Cyclophosphamide can cause serious birth defects, so it is contraindicated for women who are pregnant or may become pregnant.
The Risk of Developing Other Cancers
Long-term treatment with cyclophosphamide significantly increases the risk of developing secondary cancers. Some secondary cancers that have been reported include leukemia, lymphoma, sarcoma, thyroid cancer, myelodysplasia, and urinary tract caner. Preventing and treating bladder infections can help prevent secondary bladder cancer. Developing a secondary cancer is less of a concern for mesothelioma patients because risk is balanced by the benefit.
Cyclophosphamide Chemotherapy Combinations for Pleural Mesothelioma
While Cytoxan is not FDA approved for for treating mesothelioma, it has been used during clinical trials to determine safety and effectiveness. Some results are promising. Others show poor results, however research is ongoing.
One study involved 47 patients with pleural mesothelioma given radiation therapy. Some patients were then given chemotherapy with a combination of cyclophosphamide and doxorubicin. Others in the trial only received radiation therapy. Results showed those patients receiving the combination of chemotherapy drugs saw reductions in tumor size. These patients had an average survival time of 13 months. The survival time of patients who did not receive the chemotherapy drugs was only six months.
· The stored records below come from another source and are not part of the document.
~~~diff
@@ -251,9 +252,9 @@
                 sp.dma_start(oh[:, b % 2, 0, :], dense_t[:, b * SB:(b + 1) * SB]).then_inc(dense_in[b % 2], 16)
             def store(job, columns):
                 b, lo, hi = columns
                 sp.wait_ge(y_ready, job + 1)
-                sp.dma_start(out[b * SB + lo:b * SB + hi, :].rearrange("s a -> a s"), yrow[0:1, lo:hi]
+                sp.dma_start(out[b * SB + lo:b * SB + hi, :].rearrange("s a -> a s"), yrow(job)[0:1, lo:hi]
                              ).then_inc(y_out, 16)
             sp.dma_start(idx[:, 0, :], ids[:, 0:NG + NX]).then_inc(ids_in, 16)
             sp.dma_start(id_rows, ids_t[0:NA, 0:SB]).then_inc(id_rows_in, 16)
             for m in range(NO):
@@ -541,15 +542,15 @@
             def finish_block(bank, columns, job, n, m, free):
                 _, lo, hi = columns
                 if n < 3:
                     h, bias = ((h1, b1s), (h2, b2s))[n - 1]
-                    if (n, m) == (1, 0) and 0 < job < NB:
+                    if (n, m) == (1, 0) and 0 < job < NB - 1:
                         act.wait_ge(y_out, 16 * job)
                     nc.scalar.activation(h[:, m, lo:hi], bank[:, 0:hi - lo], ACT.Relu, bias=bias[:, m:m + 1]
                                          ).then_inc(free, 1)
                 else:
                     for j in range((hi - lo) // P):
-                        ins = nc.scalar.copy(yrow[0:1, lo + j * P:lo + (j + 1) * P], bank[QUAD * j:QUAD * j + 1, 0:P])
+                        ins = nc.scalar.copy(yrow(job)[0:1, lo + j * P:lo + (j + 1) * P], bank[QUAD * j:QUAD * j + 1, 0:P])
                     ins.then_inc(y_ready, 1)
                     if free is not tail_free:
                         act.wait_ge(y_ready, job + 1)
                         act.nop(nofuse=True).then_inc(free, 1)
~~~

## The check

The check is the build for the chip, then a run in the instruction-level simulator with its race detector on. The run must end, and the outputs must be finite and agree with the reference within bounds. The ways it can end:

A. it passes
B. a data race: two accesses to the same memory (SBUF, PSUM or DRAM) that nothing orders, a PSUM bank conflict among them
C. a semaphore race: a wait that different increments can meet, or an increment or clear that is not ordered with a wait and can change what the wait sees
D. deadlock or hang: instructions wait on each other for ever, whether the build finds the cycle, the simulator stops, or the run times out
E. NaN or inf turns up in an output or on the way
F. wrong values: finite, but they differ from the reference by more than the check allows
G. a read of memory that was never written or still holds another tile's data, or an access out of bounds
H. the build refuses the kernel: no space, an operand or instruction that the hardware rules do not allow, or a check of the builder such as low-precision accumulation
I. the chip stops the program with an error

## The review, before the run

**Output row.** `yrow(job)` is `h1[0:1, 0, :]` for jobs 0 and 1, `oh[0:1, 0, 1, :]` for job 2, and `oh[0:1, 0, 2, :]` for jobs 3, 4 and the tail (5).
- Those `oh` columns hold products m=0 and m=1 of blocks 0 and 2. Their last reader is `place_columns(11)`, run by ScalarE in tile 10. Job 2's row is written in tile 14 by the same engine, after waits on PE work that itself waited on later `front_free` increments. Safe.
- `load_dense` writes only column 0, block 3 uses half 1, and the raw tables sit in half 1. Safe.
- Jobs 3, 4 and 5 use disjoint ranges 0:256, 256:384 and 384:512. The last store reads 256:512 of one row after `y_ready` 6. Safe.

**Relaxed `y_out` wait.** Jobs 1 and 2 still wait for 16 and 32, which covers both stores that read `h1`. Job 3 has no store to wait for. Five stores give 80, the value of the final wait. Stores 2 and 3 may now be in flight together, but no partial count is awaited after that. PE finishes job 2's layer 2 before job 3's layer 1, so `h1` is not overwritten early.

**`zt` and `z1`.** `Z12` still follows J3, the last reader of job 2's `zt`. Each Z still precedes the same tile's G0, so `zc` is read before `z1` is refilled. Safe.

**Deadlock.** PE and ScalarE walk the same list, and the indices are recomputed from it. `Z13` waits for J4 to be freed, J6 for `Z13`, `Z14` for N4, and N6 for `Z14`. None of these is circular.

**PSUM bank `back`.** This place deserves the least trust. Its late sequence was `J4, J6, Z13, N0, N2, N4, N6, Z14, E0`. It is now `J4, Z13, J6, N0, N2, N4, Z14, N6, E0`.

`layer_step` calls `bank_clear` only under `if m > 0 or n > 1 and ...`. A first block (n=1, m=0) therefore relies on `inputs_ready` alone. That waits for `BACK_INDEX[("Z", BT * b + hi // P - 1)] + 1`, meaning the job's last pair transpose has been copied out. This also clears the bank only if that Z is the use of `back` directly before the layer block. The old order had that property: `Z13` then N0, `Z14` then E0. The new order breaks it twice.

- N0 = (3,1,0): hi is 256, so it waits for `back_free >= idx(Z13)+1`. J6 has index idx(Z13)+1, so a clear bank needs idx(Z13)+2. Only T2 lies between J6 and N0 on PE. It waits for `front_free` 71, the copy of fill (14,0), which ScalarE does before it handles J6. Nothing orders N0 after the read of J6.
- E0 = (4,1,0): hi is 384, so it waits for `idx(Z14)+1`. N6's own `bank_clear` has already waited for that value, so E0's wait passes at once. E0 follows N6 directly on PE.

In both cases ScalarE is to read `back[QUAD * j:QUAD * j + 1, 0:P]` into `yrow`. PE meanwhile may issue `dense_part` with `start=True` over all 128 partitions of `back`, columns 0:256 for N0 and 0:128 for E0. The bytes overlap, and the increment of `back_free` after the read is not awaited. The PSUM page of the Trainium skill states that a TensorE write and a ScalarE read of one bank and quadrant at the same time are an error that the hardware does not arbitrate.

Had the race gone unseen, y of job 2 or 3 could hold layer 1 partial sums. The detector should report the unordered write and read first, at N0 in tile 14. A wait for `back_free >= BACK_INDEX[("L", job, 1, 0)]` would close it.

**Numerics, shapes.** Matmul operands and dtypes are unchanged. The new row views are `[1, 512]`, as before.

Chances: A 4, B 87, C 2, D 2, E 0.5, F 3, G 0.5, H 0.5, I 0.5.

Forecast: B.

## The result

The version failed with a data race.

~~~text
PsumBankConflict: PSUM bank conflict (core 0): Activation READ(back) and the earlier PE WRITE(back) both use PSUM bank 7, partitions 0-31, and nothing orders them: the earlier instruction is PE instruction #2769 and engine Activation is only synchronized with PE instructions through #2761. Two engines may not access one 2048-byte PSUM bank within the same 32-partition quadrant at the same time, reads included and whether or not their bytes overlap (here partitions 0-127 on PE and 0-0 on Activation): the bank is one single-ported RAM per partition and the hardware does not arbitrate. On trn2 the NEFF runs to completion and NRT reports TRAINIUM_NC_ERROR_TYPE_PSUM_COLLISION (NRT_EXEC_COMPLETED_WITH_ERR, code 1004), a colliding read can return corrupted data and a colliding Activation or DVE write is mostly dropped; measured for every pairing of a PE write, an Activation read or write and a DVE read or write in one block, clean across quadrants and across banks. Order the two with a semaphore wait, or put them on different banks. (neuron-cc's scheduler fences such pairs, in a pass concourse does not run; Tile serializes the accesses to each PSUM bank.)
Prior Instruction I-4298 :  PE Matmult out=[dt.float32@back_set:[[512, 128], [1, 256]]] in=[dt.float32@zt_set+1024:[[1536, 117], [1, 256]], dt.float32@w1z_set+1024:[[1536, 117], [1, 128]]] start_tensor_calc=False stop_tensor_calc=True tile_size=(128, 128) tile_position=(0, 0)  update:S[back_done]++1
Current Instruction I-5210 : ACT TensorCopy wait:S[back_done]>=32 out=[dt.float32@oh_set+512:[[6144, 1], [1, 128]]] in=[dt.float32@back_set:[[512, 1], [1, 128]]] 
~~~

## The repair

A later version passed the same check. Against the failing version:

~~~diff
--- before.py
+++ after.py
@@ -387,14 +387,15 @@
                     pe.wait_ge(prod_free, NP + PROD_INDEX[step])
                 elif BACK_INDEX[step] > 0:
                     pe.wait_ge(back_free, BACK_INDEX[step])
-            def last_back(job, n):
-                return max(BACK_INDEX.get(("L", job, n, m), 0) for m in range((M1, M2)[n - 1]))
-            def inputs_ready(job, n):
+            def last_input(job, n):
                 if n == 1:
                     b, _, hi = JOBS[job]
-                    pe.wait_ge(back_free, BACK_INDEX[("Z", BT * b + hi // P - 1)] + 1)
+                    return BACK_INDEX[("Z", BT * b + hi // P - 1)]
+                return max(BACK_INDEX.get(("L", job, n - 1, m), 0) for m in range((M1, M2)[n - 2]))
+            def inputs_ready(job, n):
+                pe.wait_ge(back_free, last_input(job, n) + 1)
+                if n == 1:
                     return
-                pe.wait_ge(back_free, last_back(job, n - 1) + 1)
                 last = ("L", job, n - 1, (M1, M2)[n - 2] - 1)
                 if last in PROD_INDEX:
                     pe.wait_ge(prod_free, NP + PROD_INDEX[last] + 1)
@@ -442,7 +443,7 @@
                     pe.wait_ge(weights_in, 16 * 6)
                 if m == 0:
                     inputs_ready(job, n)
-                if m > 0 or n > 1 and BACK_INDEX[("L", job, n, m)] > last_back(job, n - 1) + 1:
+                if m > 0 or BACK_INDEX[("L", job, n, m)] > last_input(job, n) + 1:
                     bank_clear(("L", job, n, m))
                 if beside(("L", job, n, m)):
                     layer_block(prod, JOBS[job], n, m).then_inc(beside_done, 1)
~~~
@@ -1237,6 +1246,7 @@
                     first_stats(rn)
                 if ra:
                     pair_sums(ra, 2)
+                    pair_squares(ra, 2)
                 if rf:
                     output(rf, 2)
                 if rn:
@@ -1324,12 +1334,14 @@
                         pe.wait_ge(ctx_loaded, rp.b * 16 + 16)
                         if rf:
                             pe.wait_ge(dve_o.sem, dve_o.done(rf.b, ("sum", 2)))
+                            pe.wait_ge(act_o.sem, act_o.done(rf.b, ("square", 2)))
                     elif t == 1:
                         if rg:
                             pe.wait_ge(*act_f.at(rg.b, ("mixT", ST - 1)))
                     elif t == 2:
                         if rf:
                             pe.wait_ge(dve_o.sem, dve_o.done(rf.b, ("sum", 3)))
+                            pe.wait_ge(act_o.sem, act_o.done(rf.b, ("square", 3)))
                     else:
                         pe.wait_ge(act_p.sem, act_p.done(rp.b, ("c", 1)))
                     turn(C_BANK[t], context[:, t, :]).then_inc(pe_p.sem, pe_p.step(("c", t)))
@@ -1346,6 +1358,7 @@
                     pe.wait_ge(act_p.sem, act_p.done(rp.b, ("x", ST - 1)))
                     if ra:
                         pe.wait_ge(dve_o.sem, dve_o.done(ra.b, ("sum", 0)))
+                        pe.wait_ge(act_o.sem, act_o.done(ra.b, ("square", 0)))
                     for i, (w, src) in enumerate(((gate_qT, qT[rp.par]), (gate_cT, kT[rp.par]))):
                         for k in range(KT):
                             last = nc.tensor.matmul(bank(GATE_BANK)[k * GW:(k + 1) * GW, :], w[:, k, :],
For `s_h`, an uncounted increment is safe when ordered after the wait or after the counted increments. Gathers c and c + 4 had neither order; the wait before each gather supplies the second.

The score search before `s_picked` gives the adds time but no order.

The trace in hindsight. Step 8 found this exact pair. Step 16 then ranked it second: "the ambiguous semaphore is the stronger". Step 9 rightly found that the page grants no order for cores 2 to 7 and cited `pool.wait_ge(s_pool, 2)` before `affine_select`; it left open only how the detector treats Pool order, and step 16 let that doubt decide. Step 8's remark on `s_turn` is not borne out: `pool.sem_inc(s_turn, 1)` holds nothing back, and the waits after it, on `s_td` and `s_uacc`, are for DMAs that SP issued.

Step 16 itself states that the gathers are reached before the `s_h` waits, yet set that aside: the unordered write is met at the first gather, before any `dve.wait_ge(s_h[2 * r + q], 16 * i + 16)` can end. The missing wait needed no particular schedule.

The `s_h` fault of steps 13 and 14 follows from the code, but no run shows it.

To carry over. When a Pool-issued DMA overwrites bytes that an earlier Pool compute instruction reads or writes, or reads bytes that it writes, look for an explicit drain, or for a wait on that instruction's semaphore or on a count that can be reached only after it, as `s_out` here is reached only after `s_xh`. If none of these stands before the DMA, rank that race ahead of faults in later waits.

In another study, patients were given a triple combination of chemotherapy drugs. This combination included cyclophosphamide, doxorubicin, and platinum-based drugs, like cisplatin or carboplatin. Unfortunately, this combination did not prove successful. The progression-free survival time, the time from treatment until the cancer began to spread again, was less than two months. This is compared to 12 months for mesothelioma patients treated with the platinum-based drugs and pemetrexed, another chemotherapy drug.
Mixed results notwithstanding, there are currently several clinical trials ongoing, near completion, or recruiting participants, that are using cyclophosphamide to treat pleural mesothelioma. One trial is using the drug in combination with surgery and other drugs to reduce tumor size. Another trial is using it with an experimental immunotoxin drug called SS1P. Yet another trial is combining cyclophosphamide with vaccine therapies. Many of these studies are recruiting eligible mesothelioma patients. These trials lead the way in treatment, providing patients with access to experimental new treatments.
Cytoxan is an old chemotherapy drug but is finding new life in treating conditions like mesothelioma. Proven for decades to help treat certain cancers, now cyclophosphamide is being tested with the most difficult types of cancer, including mesothelioma. While there are serious concerns, risks, and side effects, there is also a potential with this drug, especially when combined with other treatments.